▶ **YOUR GOAL**
Scan the data. Collect each line that contains the word "SpikeWeights".
---------- DATA RECORDS
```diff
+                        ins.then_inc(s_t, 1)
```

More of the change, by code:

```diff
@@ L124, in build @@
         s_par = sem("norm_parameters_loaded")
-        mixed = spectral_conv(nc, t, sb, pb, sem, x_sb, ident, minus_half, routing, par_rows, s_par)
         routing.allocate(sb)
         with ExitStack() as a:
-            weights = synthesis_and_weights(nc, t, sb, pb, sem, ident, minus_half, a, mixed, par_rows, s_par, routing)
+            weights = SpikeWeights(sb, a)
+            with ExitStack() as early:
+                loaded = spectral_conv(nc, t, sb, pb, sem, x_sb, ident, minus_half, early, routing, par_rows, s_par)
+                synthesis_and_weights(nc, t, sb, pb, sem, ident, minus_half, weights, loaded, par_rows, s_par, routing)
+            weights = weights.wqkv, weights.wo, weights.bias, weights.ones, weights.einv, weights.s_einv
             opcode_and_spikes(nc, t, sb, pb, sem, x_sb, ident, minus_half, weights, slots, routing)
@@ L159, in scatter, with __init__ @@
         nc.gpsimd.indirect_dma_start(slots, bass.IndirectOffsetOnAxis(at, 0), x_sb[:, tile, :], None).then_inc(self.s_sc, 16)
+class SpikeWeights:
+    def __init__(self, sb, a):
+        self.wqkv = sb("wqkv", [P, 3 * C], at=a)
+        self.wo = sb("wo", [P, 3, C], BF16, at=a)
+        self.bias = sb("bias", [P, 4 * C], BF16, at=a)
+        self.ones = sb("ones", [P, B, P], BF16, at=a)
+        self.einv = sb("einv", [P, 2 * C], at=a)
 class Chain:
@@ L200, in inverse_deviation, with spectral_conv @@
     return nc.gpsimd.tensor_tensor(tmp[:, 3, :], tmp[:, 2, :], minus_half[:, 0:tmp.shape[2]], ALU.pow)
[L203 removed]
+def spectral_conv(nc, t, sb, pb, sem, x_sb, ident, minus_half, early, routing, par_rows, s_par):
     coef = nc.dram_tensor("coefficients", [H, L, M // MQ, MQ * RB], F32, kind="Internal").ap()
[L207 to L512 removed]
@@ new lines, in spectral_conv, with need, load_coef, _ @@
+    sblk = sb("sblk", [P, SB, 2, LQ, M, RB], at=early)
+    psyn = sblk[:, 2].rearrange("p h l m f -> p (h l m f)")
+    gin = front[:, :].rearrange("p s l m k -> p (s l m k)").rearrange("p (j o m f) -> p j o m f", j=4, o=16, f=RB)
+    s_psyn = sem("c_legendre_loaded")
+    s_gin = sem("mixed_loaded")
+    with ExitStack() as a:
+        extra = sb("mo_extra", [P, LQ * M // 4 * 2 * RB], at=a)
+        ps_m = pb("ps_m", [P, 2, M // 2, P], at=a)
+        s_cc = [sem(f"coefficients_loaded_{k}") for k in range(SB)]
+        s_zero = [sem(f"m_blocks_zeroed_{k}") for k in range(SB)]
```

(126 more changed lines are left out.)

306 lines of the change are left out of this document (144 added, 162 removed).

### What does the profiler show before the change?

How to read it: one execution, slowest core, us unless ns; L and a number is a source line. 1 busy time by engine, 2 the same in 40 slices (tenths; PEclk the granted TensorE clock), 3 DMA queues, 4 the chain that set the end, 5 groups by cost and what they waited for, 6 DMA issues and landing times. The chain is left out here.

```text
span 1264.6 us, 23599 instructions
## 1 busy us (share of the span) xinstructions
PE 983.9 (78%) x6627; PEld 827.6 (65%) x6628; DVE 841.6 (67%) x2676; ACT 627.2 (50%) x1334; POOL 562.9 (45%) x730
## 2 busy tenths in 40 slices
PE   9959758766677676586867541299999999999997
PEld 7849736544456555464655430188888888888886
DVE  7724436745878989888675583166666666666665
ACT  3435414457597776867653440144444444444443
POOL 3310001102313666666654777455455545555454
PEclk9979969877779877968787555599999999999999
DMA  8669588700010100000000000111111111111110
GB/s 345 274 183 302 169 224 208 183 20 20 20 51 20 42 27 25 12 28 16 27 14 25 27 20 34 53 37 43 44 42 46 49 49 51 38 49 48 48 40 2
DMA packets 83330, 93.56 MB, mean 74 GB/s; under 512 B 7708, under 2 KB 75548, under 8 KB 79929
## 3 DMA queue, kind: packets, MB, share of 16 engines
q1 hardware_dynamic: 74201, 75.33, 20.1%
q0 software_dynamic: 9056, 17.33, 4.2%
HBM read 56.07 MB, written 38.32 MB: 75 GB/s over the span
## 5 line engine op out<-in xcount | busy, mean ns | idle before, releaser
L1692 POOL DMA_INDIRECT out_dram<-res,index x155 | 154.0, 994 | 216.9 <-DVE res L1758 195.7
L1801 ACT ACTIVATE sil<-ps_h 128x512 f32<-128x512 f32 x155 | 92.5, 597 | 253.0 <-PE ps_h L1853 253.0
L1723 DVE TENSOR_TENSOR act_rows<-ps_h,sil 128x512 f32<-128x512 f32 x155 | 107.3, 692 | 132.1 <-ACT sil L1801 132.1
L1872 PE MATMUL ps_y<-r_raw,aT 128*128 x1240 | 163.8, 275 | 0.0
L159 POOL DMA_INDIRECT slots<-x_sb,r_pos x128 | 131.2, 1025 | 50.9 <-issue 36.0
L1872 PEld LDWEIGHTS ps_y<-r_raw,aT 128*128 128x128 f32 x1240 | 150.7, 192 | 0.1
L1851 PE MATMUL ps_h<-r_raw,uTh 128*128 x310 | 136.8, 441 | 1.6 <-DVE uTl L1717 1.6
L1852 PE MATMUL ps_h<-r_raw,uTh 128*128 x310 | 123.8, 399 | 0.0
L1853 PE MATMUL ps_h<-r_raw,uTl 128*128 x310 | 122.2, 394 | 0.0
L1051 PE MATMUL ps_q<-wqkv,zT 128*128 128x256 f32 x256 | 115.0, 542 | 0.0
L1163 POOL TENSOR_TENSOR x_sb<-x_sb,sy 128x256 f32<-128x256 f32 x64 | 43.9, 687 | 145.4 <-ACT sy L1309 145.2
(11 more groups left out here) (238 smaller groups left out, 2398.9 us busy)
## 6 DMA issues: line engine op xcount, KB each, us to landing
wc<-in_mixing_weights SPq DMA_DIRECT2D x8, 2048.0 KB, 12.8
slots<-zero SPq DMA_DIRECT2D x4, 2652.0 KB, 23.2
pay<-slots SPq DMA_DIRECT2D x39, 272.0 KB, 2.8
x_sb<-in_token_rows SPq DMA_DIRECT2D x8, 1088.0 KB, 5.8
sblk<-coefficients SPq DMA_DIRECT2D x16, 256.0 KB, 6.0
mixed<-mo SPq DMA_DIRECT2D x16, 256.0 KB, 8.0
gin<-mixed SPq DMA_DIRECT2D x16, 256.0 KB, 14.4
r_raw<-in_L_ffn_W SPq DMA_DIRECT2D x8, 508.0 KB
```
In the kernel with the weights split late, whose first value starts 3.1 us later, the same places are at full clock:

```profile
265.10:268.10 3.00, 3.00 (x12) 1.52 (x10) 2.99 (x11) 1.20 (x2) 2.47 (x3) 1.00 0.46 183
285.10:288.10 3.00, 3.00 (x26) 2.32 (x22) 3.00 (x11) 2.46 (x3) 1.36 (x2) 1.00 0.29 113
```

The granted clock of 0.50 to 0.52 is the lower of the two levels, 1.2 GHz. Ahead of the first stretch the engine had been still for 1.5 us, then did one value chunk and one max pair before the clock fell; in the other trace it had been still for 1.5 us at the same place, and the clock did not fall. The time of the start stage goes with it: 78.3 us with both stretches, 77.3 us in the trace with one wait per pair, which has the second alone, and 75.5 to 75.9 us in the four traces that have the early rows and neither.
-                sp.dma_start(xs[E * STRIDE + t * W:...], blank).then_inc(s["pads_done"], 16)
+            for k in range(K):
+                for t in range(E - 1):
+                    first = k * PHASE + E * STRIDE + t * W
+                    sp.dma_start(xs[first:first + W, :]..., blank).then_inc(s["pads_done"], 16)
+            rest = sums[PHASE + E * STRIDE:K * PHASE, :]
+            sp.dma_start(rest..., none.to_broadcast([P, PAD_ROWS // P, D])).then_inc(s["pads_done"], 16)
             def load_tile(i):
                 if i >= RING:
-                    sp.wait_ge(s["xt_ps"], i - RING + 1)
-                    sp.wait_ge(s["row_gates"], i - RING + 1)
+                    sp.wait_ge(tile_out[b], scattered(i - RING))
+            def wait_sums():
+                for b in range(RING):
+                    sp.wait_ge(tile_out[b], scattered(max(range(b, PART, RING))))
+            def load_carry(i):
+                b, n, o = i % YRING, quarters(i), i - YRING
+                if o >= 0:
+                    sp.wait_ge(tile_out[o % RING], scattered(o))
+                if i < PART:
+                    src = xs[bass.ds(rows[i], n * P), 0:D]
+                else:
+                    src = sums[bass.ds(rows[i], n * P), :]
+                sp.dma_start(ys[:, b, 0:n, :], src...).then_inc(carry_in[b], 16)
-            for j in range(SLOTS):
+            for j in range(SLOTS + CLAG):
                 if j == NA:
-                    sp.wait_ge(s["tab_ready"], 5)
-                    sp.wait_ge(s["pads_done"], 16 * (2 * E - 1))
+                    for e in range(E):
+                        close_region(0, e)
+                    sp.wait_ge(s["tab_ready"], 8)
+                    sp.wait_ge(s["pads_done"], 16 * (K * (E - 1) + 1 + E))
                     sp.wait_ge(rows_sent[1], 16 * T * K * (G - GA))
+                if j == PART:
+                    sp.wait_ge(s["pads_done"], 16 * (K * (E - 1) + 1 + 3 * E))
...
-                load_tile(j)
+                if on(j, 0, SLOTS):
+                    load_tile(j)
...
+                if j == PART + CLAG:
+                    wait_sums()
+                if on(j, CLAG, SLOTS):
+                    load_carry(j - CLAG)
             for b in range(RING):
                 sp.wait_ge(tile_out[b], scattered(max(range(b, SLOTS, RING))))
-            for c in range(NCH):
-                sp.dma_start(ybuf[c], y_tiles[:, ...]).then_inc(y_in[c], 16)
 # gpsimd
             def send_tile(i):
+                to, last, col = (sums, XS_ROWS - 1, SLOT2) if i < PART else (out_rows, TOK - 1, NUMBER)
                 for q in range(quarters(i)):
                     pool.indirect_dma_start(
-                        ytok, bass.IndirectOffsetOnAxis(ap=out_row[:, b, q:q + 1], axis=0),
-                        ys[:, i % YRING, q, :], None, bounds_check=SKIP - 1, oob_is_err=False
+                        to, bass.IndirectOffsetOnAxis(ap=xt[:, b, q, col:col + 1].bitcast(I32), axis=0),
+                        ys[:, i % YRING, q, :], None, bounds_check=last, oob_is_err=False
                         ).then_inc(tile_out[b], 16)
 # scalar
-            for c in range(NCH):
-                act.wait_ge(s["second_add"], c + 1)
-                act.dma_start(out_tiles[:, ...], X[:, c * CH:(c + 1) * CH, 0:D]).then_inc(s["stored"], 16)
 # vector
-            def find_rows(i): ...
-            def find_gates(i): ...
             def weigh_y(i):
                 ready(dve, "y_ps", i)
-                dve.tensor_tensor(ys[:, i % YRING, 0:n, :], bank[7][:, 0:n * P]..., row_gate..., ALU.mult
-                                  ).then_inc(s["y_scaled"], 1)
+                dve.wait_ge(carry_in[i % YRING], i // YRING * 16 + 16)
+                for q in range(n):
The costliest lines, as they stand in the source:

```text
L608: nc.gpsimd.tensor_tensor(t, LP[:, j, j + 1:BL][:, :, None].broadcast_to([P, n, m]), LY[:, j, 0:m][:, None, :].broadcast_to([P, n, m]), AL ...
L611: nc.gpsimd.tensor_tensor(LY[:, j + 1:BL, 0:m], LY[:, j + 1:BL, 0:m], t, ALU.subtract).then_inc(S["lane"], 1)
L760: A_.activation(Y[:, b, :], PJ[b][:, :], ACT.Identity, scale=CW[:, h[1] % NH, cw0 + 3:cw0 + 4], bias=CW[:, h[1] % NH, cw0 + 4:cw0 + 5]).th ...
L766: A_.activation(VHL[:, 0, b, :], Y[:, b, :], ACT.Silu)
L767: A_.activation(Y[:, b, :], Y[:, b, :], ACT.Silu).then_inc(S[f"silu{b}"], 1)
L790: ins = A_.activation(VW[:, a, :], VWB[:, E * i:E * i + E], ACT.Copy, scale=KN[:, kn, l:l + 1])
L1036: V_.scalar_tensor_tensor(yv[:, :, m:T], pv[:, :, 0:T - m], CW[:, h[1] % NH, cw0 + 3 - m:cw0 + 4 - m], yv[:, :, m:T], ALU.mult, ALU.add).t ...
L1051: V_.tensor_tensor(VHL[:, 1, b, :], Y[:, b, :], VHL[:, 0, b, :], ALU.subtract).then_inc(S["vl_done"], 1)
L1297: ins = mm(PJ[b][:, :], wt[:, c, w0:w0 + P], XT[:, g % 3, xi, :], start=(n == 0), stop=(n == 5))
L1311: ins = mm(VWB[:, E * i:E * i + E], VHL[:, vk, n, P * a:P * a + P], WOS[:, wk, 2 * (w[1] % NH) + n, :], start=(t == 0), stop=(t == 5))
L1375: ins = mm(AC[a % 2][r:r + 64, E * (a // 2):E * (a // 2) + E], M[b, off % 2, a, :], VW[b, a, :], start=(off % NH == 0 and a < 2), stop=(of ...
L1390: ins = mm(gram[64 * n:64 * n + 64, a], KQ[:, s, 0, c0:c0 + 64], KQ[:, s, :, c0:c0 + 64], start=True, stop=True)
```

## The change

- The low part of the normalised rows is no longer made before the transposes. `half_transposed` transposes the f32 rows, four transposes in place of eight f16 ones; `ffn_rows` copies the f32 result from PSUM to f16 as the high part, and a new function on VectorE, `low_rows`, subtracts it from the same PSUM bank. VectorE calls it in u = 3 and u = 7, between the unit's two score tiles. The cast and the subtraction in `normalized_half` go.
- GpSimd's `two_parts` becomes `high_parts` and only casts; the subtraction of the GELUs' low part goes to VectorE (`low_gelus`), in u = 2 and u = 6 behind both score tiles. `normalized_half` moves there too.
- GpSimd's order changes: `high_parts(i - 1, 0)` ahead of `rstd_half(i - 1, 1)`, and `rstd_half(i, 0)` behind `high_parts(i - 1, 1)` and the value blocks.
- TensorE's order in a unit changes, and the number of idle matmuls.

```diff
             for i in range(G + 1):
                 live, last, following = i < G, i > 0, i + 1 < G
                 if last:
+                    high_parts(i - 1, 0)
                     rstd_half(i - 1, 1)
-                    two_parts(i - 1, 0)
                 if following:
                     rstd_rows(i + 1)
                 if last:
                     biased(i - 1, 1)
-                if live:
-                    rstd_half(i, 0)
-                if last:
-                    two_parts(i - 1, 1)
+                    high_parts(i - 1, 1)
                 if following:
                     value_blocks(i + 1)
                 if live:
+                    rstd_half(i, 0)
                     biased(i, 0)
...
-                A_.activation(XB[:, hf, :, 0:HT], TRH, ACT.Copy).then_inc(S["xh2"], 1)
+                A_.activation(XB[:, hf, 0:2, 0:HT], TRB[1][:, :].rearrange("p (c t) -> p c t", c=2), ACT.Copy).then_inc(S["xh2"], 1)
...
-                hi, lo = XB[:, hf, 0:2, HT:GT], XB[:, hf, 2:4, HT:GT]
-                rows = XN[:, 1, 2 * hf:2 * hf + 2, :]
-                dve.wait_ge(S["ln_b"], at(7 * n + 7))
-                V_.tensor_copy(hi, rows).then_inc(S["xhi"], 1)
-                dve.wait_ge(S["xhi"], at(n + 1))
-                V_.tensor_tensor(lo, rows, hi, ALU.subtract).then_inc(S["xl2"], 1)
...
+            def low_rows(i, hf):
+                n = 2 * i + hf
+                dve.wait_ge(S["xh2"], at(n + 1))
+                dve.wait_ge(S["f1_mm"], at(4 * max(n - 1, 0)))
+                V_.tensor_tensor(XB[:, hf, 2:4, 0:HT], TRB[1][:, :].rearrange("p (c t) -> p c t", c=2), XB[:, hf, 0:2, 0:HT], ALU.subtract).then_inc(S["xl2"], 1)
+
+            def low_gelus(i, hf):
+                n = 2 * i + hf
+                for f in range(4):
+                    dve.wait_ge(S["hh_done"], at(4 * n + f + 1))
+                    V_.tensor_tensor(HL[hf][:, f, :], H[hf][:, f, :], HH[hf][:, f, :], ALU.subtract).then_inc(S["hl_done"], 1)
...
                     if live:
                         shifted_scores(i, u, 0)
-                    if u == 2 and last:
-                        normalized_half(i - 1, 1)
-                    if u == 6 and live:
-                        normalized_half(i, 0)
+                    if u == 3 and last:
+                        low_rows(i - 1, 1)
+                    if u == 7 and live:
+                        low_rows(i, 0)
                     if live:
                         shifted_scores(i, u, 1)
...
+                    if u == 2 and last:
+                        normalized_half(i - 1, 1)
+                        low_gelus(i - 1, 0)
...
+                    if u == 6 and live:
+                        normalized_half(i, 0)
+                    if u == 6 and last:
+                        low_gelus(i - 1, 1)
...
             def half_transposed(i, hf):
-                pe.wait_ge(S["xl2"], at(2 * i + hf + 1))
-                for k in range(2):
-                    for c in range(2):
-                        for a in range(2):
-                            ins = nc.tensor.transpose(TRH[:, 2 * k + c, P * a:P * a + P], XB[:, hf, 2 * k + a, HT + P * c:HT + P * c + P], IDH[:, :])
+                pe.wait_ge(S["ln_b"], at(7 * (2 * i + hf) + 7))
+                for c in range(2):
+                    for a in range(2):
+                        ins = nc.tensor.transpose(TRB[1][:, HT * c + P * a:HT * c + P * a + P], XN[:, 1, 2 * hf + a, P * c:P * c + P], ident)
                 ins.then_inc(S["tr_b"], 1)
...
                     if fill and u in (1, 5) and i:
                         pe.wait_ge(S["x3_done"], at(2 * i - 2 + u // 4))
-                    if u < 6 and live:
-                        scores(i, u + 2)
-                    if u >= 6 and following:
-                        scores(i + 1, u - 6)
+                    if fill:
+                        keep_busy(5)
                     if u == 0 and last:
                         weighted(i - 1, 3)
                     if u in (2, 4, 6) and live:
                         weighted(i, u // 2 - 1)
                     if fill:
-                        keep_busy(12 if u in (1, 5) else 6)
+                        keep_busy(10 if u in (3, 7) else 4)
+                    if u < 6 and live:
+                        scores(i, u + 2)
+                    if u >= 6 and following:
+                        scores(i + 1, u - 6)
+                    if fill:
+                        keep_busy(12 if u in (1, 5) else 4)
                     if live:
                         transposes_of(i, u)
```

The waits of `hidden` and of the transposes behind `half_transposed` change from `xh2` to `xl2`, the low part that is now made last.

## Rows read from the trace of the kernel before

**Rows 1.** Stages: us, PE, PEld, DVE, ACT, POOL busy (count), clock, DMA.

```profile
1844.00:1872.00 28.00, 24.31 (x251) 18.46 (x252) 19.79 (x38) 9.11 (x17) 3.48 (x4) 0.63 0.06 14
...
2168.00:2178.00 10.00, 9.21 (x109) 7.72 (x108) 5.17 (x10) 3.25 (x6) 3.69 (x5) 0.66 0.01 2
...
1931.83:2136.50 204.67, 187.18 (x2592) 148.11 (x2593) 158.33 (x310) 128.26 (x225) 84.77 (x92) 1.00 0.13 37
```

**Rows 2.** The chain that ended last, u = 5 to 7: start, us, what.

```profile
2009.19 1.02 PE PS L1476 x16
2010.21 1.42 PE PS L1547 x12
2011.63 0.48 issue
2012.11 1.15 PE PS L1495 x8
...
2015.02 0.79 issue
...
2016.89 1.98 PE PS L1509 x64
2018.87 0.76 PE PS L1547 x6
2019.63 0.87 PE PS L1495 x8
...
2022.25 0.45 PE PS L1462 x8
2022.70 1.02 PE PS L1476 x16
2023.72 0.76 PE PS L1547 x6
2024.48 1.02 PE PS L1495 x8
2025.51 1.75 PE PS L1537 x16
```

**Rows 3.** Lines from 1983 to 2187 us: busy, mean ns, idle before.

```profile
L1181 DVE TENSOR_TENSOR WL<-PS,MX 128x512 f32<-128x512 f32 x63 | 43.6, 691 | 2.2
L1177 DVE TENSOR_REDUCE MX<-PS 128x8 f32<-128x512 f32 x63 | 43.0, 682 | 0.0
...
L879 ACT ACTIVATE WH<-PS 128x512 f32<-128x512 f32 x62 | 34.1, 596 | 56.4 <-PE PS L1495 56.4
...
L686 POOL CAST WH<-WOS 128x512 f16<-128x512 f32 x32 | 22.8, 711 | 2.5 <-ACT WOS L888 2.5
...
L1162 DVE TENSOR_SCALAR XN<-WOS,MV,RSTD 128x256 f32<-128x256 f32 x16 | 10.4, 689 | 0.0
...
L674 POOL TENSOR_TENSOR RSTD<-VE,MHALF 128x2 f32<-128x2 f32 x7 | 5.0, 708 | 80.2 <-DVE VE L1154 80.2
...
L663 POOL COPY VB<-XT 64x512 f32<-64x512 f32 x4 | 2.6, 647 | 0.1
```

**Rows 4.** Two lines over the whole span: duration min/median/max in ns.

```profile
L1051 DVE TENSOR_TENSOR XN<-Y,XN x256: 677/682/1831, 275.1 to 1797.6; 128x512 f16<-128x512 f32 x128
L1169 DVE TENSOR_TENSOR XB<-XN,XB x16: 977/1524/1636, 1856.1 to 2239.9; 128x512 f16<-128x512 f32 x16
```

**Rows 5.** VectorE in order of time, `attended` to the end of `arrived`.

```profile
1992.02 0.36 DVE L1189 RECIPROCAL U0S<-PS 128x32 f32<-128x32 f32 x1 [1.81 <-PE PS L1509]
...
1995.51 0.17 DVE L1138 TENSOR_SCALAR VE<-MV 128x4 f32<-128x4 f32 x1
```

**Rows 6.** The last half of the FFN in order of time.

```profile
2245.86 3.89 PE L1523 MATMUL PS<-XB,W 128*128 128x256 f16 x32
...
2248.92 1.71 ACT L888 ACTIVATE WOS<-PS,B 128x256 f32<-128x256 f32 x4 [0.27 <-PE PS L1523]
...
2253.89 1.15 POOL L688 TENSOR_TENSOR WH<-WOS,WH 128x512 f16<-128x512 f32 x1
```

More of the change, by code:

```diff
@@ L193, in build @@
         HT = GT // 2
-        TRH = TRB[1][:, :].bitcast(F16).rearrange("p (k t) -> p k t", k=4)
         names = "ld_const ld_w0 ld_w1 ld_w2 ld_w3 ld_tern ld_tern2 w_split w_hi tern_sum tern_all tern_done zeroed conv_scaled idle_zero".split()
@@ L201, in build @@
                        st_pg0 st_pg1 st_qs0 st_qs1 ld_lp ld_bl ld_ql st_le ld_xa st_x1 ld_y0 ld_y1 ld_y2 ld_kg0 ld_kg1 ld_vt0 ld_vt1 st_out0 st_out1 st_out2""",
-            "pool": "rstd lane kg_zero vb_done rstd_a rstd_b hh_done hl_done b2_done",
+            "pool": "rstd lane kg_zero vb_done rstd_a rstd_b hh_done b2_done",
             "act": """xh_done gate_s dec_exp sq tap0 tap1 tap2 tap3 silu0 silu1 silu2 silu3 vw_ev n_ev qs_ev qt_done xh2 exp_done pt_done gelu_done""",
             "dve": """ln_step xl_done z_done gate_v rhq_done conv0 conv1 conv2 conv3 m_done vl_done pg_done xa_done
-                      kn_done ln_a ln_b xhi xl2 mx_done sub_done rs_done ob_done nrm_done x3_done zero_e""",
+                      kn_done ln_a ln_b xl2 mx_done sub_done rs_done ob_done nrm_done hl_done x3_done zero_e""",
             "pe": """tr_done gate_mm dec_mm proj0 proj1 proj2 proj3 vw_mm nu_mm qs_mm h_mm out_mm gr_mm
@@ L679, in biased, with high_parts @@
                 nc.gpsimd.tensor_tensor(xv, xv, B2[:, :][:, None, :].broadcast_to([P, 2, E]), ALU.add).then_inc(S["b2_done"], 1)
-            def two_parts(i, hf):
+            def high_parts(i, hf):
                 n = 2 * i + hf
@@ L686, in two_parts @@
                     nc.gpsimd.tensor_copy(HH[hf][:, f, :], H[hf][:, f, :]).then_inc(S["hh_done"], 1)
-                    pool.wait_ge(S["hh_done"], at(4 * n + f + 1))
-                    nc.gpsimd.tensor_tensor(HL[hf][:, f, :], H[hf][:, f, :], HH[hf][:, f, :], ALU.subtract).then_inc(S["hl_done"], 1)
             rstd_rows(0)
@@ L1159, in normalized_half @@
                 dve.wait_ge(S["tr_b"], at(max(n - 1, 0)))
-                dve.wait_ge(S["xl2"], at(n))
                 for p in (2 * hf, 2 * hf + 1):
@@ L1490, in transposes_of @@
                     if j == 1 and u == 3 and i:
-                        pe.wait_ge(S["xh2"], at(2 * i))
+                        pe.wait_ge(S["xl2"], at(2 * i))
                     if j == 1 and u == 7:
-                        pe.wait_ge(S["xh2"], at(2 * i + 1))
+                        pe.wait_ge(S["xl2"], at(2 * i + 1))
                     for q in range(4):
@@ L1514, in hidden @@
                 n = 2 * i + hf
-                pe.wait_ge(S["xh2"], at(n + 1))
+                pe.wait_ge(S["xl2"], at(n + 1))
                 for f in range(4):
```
--------------------
▶ **TASK RESULT**
+            weights = SpikeWeights(sb, a)
+class SpikeWeights:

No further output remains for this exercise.